• [AIM OF THE TASK]:
Out of the entries that follow, copy each line containing "columns".
************
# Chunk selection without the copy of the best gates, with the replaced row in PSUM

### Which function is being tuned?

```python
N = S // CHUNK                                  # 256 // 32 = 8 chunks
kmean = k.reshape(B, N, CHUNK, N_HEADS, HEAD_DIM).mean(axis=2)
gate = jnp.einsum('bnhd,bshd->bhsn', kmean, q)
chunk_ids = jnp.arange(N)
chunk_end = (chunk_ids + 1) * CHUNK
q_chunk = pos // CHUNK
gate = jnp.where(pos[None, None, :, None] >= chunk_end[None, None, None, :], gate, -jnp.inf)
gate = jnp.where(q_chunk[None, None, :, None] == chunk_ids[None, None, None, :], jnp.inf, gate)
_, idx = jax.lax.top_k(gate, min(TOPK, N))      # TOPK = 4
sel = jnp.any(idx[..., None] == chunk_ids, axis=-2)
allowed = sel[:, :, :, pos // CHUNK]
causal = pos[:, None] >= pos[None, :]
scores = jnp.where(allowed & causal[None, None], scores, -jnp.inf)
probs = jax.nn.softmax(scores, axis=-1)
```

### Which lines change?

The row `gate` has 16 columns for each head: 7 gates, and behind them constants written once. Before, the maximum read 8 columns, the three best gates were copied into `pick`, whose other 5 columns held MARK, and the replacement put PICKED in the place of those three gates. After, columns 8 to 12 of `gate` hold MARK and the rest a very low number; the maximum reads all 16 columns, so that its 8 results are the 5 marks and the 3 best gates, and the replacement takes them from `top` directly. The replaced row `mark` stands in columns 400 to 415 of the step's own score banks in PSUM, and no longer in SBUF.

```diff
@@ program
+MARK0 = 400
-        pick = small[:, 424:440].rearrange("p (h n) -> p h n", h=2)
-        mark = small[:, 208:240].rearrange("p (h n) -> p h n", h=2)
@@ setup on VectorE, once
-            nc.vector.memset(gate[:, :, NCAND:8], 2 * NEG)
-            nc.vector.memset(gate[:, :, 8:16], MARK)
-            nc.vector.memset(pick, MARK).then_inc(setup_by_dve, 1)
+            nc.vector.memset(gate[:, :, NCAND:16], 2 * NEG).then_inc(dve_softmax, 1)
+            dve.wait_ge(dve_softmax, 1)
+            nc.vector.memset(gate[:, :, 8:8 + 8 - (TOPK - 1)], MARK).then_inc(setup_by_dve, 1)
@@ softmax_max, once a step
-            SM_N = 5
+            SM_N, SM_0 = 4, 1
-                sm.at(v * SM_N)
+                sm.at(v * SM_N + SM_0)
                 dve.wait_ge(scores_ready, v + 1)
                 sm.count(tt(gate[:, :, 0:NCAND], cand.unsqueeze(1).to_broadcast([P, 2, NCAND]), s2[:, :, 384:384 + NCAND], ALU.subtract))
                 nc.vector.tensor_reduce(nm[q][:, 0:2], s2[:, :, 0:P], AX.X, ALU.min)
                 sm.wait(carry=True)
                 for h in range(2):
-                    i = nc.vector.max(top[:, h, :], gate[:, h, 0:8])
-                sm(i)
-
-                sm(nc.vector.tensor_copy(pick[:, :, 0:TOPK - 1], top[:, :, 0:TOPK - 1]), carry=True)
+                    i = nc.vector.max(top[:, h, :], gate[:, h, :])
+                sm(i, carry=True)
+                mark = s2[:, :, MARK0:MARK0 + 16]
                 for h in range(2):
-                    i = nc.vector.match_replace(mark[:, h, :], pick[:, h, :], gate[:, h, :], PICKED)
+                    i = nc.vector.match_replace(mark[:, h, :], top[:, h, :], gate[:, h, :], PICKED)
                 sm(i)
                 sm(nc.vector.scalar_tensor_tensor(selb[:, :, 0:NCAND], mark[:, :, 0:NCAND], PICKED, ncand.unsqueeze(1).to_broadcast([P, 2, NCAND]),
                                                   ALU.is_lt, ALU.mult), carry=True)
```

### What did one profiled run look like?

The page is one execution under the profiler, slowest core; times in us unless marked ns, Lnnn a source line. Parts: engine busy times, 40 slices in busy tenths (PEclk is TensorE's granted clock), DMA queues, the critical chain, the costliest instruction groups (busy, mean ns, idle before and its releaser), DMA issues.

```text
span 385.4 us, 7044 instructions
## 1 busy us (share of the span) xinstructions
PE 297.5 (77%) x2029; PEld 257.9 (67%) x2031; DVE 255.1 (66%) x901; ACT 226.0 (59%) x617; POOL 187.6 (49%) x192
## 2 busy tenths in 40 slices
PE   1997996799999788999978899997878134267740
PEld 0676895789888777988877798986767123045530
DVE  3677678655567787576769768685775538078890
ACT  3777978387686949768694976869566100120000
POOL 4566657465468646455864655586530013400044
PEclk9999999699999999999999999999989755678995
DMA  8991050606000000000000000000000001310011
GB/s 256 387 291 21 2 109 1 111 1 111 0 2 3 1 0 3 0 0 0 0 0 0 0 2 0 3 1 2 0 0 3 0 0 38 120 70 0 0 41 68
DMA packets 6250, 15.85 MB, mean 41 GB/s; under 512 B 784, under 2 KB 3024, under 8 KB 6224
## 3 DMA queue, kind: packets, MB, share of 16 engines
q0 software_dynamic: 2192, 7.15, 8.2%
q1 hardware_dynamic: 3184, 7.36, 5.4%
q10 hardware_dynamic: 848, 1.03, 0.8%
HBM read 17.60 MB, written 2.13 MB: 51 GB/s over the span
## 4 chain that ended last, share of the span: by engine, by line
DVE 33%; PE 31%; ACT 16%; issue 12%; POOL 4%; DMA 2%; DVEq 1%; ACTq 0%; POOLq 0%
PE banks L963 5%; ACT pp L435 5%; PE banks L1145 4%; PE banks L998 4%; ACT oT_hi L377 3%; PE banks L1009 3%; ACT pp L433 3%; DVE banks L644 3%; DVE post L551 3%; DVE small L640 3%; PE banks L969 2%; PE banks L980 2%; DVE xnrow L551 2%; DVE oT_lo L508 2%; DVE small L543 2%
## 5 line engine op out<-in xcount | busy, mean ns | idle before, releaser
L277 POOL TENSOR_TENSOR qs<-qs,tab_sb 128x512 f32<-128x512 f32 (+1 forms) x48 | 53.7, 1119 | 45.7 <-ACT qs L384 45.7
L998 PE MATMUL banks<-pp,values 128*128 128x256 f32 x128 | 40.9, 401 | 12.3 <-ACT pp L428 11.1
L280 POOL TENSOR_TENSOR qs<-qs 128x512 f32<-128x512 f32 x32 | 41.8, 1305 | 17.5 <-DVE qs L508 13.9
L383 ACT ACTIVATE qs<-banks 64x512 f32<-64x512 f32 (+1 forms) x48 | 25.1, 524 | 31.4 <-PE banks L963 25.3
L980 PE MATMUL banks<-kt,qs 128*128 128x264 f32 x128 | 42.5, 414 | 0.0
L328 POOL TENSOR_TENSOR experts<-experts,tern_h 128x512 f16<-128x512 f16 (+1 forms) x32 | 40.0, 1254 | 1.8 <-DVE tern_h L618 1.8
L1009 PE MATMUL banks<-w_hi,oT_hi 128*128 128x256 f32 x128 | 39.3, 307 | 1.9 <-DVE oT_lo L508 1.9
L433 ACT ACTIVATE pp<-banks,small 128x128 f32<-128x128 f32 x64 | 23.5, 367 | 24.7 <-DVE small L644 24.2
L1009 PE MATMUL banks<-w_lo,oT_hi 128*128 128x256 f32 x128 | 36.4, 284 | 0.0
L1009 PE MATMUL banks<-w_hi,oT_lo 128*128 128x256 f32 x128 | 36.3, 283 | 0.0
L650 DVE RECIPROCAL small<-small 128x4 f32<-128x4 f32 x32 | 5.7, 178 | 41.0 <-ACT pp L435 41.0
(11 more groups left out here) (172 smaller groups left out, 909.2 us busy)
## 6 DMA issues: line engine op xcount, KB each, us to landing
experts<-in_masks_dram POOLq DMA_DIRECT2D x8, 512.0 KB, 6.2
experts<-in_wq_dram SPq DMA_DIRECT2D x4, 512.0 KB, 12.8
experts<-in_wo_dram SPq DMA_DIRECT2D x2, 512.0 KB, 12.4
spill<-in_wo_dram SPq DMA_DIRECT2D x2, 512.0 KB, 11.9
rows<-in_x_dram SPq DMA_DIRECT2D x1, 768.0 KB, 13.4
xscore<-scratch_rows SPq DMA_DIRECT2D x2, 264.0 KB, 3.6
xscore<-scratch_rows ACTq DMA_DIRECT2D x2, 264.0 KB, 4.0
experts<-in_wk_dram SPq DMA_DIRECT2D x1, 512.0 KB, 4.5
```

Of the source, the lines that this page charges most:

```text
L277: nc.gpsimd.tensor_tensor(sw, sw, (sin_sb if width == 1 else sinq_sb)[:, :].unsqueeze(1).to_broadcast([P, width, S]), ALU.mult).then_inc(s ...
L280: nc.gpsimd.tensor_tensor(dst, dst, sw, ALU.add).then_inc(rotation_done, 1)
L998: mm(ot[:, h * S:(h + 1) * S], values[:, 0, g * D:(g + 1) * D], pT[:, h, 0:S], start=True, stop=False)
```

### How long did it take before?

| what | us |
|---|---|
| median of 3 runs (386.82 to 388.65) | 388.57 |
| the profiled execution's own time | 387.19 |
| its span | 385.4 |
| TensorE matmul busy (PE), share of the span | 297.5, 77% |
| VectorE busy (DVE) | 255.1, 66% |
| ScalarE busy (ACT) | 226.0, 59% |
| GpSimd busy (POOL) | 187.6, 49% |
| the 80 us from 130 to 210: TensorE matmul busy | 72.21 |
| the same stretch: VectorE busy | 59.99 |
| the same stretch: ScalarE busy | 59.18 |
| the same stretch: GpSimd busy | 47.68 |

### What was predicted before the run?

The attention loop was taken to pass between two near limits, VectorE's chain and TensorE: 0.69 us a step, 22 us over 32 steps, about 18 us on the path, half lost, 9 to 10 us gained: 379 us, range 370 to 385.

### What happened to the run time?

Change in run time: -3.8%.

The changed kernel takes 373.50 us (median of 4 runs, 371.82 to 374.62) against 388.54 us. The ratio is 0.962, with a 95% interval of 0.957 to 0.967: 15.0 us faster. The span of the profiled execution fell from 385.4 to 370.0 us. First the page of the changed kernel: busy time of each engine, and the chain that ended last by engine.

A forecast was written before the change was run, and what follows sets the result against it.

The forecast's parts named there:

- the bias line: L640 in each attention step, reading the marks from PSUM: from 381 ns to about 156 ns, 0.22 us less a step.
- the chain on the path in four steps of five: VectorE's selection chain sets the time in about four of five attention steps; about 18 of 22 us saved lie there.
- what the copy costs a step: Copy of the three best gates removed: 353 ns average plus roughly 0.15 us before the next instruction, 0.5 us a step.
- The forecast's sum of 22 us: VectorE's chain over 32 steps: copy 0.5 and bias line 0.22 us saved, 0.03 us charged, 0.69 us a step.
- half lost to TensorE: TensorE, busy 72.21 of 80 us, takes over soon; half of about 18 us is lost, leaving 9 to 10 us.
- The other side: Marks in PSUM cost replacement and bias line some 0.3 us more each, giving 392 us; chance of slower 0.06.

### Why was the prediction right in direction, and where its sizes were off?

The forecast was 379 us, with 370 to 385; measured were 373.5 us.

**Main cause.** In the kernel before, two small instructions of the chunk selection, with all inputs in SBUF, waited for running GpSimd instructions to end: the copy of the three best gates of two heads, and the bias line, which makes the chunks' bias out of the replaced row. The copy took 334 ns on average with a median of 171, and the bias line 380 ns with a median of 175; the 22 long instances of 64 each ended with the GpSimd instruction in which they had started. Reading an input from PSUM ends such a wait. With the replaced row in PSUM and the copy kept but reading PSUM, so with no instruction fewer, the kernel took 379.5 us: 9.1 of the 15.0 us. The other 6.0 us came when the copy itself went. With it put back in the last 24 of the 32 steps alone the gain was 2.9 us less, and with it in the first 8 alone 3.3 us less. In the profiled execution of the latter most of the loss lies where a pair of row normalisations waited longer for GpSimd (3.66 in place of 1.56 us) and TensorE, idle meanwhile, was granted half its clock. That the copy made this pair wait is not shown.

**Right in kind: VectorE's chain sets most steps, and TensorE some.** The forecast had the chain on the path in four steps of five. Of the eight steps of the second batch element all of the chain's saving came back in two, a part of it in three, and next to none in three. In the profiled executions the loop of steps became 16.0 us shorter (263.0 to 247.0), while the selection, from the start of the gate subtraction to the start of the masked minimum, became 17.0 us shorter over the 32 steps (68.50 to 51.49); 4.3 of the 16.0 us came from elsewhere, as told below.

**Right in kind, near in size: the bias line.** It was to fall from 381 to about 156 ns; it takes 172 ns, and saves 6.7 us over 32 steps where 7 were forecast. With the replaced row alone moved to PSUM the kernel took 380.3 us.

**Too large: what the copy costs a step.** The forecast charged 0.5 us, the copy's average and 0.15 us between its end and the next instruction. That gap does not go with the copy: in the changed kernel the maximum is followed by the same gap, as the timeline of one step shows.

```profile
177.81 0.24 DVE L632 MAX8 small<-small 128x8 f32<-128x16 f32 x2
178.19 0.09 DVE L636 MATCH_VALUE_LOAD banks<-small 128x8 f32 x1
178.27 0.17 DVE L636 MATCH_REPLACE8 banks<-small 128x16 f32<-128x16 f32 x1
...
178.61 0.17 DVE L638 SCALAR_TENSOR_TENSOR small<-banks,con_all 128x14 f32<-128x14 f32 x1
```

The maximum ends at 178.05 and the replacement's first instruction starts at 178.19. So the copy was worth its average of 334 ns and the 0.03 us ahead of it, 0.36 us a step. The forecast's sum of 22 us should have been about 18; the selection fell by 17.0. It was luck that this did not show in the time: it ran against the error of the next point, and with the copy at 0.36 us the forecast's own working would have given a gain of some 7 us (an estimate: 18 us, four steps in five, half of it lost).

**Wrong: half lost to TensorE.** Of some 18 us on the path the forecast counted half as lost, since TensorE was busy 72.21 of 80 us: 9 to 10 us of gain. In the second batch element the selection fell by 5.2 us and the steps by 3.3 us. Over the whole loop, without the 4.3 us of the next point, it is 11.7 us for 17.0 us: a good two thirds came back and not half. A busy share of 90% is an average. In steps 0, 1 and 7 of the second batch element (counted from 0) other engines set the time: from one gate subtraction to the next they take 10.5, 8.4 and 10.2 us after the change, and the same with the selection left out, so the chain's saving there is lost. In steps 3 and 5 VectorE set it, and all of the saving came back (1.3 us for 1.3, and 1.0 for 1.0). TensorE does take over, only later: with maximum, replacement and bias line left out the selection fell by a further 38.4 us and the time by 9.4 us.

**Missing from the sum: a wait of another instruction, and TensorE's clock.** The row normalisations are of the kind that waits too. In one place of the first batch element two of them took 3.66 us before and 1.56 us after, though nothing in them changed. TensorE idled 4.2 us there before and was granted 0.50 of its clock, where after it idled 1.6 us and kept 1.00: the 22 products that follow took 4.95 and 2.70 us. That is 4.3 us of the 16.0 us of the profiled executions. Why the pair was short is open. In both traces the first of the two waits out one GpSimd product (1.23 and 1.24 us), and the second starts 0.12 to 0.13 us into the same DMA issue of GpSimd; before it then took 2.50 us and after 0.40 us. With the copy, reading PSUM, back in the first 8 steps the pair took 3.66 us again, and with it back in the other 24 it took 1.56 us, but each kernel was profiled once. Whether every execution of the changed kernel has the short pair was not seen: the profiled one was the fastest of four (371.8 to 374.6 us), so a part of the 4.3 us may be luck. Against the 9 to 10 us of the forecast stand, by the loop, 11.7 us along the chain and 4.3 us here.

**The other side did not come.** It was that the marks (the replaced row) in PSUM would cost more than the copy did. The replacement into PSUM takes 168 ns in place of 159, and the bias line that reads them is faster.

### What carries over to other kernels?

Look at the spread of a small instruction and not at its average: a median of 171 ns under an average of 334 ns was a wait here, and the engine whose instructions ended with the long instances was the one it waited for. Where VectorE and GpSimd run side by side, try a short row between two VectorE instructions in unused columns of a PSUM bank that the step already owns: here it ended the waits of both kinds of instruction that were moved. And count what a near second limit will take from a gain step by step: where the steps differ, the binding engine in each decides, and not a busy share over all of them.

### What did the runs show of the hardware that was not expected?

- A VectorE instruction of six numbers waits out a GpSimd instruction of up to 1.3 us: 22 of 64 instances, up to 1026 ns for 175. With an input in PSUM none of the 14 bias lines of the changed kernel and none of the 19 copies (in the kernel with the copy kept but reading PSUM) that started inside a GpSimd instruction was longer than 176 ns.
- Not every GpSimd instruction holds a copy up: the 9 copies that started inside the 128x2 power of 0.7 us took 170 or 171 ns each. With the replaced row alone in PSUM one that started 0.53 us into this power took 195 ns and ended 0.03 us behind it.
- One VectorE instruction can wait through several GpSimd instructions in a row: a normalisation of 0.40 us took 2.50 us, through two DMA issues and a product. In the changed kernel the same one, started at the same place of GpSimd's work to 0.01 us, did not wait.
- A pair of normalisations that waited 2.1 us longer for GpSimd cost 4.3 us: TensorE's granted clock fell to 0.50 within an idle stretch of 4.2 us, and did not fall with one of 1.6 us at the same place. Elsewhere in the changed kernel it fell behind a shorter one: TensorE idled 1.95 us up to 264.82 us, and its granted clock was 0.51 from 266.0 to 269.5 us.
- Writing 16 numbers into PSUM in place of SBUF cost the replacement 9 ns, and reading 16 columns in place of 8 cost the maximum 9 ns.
************
• [TASK RESULT]:
The row `gate` has 16 columns for each head: 7 gates, and behind them constants written once. Before, the maximum read 8 columns, the three best gates were copied into `pick`, whose other 5 columns held MARK, and the replacement put PICKED in the place of those three gates. After, columns 8 to 12 of `gate` hold MARK and the rest a very low number; the maximum reads all 16 columns, so that its 8 results are the 5 marks and the 3 best gates, and the replacement takes them from `top` directly. The replaced row `mark` stands in columns 400 to 415 of the step's own score banks in PSUM, and no longer in SBUF.
Look at the spread of a small instruction and not at its average: a median of 171 ns under an average of 334 ns was a wait here, and the engine whose instructions ended with the long instances was the one it waited for. Where VectorE and GpSimd run side by side, try a short row between two VectorE instructions in unused columns of a PSUM bank that the step already owns: here it ended the waits of both kinds of instruction that were moved. And count what a near second limit will take from a gain step by step: where the steps differ, the binding engine in each decides, and not a busy share over all of them.
- Writing 16 numbers into PSUM in place of SBUF cost the replacement 9 ns, and reading 16 columns in place of 8 cost the maximum 9 ns.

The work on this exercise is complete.